The Meemoo: a sordid past, a promising future

Wednesday, May 24, 2006

Experiments on meemoos gone awry...a rye...why not a pumpernickel?!?


Earlier this week, research into the innerworkings of the meemoo reached a fevered pitch, and then, almost as quickly, subsided into utter chaos. The meemoo in question, Subject 23-A, was subjected to a rigorous set of tests, the least of which included forcing him to jump through a ring of fire. All was going well, according to lead researcher Freud Von Gushimie, until the meemoo was forced to slip on a banana peel over and over again in front of a studio audience in order to "affect hilarity." "All was proceeding as planned, until the third or fourth trip, when the meemoo seemed to lose control and broke free from his contraints", Gushimie explains. "He went on a rampage, pulling members of the studio audience into the walls, and even some of the lighting equipment", an onlooker reported. "I have never seen anger like that, or pure carnage, and I never wish to again", Gushimie added. Who knew that perhaps the meemoo's worst enemy is antiquated situational comedy relying on nonsensical, repetitive motions? Check please.

Monday, May 08, 2006

Meemoos adopt dated colloquial greeting!!!


The field of meemology was stunned once again today when a field scientist caught this intriguing photo of meemoos who appeared to be "high fiveing". The veteran photographer, Jasper von Humperdink, stated " I had never seen anything like it, meemoos, real wide-eyed bushy-tailed meemoos, swapping high-fives like it was going out of style." Well, for us humans, "high-fiving" may very well have gone out of style several years ago. However, it appears the meemoo is just catching on. Dated or not, meemoos have discovered a whole new way to say hello to close friends and family, and maybe, just maybe, a whole new way of life.

Monday, May 01, 2006

Meemoo loses tooth...field of Meemology turned on head!

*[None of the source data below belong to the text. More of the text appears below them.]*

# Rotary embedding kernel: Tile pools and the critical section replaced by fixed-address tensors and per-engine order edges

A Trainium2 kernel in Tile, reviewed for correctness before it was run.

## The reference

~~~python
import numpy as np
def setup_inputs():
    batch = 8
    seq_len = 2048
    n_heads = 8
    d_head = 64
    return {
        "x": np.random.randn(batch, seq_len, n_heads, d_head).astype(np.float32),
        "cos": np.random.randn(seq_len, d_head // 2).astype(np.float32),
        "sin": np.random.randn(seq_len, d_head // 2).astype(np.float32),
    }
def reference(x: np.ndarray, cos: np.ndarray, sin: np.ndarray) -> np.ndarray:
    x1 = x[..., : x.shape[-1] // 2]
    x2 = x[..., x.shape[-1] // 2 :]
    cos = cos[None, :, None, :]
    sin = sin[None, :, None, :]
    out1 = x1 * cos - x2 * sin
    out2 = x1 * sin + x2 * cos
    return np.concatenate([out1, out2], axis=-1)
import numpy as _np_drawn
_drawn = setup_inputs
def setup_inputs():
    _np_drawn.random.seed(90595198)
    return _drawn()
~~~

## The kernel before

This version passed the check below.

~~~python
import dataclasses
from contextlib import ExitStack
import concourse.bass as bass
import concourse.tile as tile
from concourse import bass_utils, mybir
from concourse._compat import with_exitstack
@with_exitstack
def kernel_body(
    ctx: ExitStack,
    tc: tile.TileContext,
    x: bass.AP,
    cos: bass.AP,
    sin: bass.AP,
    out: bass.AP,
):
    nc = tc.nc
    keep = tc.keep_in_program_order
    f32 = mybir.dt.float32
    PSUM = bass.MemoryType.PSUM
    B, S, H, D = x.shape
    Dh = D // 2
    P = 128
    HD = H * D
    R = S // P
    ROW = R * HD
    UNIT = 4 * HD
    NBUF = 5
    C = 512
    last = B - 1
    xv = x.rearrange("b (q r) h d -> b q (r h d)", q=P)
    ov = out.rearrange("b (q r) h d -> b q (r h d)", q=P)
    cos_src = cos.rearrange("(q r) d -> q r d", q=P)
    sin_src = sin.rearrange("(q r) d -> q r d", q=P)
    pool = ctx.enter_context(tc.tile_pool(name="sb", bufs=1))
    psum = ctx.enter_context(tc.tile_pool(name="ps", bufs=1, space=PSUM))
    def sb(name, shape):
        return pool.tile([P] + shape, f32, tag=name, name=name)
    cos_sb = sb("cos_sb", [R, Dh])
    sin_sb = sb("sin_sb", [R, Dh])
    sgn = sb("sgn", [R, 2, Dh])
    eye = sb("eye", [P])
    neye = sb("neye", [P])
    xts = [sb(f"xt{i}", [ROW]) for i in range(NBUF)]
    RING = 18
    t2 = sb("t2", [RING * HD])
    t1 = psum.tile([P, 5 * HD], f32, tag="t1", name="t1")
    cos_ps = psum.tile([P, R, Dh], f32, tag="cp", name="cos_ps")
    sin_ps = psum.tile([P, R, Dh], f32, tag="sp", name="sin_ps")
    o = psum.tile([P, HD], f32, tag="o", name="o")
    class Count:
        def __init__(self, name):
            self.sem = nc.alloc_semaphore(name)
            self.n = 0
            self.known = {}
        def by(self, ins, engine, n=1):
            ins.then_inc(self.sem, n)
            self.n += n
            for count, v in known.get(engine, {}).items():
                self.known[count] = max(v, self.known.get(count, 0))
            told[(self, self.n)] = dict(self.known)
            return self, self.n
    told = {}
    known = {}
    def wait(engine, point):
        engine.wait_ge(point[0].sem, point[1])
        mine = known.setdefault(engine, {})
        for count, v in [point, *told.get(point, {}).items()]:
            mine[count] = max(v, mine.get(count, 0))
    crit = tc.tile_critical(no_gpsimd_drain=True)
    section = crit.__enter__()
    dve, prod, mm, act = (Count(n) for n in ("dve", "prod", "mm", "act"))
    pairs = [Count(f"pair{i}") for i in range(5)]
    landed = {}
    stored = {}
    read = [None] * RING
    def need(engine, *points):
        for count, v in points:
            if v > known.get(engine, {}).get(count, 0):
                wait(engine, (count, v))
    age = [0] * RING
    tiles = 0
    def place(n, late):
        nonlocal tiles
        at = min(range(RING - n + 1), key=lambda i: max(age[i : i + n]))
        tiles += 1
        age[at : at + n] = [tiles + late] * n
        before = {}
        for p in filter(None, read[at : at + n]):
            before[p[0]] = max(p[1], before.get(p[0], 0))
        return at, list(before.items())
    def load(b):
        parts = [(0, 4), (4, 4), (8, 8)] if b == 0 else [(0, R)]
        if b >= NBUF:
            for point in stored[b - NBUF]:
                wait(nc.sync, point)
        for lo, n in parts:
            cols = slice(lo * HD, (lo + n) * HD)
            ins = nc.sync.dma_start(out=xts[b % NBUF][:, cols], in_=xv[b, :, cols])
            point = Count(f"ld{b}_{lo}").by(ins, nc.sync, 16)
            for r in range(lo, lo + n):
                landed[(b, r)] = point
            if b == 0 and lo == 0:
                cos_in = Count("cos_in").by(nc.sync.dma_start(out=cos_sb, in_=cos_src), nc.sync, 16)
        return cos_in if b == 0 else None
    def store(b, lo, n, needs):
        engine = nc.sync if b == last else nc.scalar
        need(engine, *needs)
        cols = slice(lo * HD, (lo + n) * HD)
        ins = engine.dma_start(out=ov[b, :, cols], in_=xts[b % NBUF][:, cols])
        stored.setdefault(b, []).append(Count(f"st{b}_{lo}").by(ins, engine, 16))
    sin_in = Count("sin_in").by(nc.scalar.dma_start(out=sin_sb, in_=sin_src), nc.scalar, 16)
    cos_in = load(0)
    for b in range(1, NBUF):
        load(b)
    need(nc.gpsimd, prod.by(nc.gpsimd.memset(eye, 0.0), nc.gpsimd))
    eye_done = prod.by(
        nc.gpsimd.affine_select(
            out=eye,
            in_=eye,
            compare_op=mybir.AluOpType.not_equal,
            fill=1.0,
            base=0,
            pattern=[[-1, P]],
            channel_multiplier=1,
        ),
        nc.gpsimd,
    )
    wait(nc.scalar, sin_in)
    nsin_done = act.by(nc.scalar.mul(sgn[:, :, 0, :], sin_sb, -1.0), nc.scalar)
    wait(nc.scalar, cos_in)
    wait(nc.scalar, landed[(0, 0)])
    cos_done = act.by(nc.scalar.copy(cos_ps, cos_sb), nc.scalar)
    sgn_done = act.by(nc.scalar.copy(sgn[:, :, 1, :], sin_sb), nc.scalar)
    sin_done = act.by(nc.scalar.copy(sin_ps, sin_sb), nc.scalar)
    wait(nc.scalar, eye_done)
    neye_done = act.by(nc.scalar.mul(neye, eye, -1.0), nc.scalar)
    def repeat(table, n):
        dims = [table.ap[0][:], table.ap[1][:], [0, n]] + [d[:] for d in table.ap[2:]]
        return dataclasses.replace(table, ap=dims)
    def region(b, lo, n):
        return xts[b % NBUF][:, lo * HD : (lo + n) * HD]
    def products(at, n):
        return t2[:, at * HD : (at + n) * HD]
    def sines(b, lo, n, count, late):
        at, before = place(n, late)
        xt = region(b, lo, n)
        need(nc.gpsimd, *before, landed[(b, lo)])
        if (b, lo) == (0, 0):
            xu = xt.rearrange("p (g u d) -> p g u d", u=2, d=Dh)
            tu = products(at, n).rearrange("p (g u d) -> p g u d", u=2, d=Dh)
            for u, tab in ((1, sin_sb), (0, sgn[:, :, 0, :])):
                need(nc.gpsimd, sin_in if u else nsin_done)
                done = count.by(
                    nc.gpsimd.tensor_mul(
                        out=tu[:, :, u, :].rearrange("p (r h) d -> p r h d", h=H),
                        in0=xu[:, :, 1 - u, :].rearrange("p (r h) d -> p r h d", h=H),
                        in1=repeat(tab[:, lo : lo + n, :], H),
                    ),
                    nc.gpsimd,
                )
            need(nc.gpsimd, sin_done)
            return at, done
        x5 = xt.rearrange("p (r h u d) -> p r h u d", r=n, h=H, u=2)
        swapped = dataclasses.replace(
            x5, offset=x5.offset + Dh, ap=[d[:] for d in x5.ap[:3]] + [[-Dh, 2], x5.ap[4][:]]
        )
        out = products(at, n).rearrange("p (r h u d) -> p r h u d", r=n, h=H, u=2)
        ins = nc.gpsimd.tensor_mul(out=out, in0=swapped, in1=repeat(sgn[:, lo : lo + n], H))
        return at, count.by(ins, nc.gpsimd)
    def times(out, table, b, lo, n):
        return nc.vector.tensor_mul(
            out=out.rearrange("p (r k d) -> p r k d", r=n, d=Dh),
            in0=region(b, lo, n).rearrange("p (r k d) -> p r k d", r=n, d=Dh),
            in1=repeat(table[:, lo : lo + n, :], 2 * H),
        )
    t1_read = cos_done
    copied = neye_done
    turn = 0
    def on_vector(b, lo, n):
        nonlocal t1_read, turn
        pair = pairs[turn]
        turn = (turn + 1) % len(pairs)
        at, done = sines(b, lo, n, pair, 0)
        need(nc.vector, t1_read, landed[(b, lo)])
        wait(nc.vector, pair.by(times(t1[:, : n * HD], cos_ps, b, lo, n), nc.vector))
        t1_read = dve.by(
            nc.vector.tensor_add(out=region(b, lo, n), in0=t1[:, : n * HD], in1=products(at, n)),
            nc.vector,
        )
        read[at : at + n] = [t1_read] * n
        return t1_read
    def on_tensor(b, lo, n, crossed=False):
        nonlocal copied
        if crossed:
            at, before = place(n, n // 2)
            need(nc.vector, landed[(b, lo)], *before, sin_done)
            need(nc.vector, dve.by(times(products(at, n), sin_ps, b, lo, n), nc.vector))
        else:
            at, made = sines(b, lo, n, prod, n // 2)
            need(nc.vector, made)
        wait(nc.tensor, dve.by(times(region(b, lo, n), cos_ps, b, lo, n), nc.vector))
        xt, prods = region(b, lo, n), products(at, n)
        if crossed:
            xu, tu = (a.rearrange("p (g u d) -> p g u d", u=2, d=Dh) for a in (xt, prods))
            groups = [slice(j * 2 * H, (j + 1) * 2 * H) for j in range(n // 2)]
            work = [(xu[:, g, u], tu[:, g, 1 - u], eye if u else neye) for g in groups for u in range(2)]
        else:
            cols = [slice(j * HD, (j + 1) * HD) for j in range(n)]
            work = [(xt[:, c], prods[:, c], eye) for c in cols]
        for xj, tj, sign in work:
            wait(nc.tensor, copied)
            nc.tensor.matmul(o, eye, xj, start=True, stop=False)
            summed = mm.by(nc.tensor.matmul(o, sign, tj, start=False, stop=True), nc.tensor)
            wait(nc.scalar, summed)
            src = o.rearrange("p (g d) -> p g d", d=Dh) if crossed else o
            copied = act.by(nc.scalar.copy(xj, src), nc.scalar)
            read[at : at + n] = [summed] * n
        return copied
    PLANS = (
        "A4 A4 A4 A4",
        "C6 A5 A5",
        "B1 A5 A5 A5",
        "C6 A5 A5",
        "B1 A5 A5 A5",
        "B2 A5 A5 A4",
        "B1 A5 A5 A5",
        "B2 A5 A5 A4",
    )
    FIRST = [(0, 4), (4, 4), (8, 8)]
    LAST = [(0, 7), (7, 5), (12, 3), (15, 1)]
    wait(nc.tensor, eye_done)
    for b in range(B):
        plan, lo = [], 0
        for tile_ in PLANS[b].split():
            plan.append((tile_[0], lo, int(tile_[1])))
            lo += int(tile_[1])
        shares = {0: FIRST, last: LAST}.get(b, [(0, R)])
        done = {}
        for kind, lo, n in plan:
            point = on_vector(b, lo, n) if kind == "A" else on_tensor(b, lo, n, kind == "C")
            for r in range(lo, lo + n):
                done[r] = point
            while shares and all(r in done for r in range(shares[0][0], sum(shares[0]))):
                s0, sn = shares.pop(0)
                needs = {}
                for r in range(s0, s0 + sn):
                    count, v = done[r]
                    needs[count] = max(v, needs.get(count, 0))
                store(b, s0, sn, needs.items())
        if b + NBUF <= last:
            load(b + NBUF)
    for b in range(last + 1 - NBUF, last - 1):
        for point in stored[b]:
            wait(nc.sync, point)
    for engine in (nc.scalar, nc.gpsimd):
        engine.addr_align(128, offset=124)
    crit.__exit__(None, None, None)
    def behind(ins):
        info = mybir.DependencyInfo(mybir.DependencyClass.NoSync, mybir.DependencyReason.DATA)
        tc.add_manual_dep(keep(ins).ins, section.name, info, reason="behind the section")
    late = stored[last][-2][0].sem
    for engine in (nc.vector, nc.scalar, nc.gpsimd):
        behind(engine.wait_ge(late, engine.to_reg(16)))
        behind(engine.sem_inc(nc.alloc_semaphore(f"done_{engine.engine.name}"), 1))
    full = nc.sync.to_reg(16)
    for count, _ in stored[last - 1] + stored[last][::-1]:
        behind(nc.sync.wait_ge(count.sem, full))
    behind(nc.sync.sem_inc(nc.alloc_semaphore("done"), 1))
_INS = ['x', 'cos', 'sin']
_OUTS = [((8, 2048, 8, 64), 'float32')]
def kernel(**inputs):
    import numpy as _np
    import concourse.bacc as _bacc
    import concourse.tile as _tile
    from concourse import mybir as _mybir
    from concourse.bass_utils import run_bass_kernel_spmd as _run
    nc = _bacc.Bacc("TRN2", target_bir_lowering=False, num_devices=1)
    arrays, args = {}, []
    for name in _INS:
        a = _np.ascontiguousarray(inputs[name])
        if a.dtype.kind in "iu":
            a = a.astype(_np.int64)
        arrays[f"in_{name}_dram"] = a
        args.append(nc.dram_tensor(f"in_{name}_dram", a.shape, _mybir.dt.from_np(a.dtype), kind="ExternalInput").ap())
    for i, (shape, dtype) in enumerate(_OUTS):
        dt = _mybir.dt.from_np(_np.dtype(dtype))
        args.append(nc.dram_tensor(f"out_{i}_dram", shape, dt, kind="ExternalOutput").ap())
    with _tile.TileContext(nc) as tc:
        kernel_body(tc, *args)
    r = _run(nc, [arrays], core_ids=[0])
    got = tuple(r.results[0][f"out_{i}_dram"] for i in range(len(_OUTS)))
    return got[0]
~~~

Meemoos have never been terribly particular about what, or who, they pull into the walls. But today, they may have to rethink that old axiom "meemoos don't live in glass walls so it doesn't matter if they throw stones, or pull stones in and eat them in there." Rudolph Van-Trump, a noteable innovator of the field, has said for years that the axiom is entirely too long. Although his idea has only been scoffed at, often the punchline of many a Meemologist's joke, his peers are taking a new look at his research. "He may really have something here", says veteran researcher Fran Skupperning.
At approximately 5:37 this morning, a woodland meemoo, pictured above, attemped to pull a muffin into a wall and consume it. He got much more than we bargained for, including a locked jaw, a missing tooth, and a dentist's bill in excess of 325 dollars. The muffin was reputed to be over 5 years old, and as hard as a cement block. The dentist would not take my phone calls, but a close friend informs me that the dentist is in fact quite concerned about payment. When questioned about money, the meemoo wrote an IOU for the aforementioned amount on the back of a cereal box and fled back into the walls from whence it had come. Meemoos have no pertinent concept of currency, seeing as they steal everything that they can manage to pull into a wall. If a meemoo was given money, or came upon it, they would most likely chew and swallow it. This is in fact led to the Great Paper Money Caper of 1923.
It is said that "a meemoo is judged by the sheer amount of things he/she pulls into a wall and eats in that wall, not on the strength of their character." With the number of stale cupcakes on the rise, they may need to rethink that old axiom as well.